Exemples actuels d'IA dans la cybersécurité

  • Prédiction des menaces: Les modèles d'IA comme l'analyse prédictive, tels que ceux déployés par Darktrace, Qualys ou Palo Alto Networks, aident à identifier les vulnérabilités avant leur exploitation, mais peuvent échouer si les hypothèses sous-jacentes sont incomplètes. Par exemple, la prévision des attaques de type "zero-day" reste un défi majeur.
  • Réponse automatisée aux incidents: L'IA peut isoler automatiquement les systèmes compromis, une fonction particulièrement utile lors des attaques de ransomware. Cependant, une mauvaise configuration ou des erreurs d'appréciation de l'IA peuvent perturber les opérations critiques.

Pour relever ces défis, il faut une surveillance continue, des cadres juridiques solides et des pratiques éthiques en matière d'IA. En intégrant des garanties et en promouvant la transparence, la loi sur la cyber-solidarité peut libérer le potentiel de l'IA tout en atténuant ses risques.

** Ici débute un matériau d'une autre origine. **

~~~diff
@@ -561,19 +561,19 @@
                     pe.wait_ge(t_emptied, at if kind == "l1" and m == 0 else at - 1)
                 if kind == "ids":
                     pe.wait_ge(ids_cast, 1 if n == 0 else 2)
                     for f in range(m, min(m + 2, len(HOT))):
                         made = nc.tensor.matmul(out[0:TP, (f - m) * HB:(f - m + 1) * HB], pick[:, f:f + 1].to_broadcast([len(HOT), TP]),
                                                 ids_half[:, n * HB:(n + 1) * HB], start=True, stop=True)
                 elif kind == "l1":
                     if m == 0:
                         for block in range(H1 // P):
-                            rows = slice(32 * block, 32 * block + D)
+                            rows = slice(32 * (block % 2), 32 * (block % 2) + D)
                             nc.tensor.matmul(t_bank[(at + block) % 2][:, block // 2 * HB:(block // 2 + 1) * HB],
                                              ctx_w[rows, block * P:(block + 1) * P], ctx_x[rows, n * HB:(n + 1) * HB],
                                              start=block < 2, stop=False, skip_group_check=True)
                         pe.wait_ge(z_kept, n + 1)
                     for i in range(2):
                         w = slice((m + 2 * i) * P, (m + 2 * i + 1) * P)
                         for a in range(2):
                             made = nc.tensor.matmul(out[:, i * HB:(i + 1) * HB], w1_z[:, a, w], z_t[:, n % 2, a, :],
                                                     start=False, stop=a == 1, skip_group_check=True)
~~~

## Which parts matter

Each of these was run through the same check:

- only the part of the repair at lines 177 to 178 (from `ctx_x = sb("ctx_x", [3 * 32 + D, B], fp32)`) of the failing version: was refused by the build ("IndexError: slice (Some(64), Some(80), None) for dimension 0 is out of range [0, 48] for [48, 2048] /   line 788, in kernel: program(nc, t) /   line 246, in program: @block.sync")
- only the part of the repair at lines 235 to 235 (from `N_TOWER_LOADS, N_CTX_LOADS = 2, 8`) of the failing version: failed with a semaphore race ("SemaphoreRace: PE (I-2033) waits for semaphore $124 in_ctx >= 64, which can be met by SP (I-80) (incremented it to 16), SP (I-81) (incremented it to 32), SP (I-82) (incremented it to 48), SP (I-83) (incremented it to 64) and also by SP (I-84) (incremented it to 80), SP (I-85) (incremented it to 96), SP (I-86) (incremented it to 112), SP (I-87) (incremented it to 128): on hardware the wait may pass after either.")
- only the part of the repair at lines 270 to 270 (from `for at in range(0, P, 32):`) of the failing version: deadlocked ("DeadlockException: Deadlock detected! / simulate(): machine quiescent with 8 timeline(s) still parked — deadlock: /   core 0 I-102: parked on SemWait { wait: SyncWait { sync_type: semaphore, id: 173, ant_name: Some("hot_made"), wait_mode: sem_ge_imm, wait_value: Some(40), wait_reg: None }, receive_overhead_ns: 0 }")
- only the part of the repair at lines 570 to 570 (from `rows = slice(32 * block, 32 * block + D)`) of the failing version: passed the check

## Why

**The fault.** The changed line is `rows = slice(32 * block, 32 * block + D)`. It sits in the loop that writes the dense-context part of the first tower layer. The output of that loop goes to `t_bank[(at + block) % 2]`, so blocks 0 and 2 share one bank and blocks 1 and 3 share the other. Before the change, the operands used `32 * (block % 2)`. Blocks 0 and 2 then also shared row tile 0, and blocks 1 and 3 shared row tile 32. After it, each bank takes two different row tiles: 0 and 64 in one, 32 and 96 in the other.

Cadre de coopération transfrontalière

La loi crée des structures solides pour la coopération multinationale :

  • Un minimum de trois États membres est requis pour les cybercentres transfrontaliers(article 5, paragraphe 1).
  • Accords de consortium écrits obligatoires(article 5, paragraphe 3)
  • Protocoles structurés d'échange d'informations(article 6, paragraphe 2)
  • Cadres clairs pour la participation des pays tiers(article 19)

Garanties opérationnelles

Le règlement comprend des exigences de sécurité exhaustives, notamment en vertu de l'article 17, paragraphe 2, qui fixe des critères stricts pour les prestataires de services de confiance, y compris des exigences en matière d'intégrité professionnelle, de protection des informations classifiées et d'habilitations de sécurité appropriées.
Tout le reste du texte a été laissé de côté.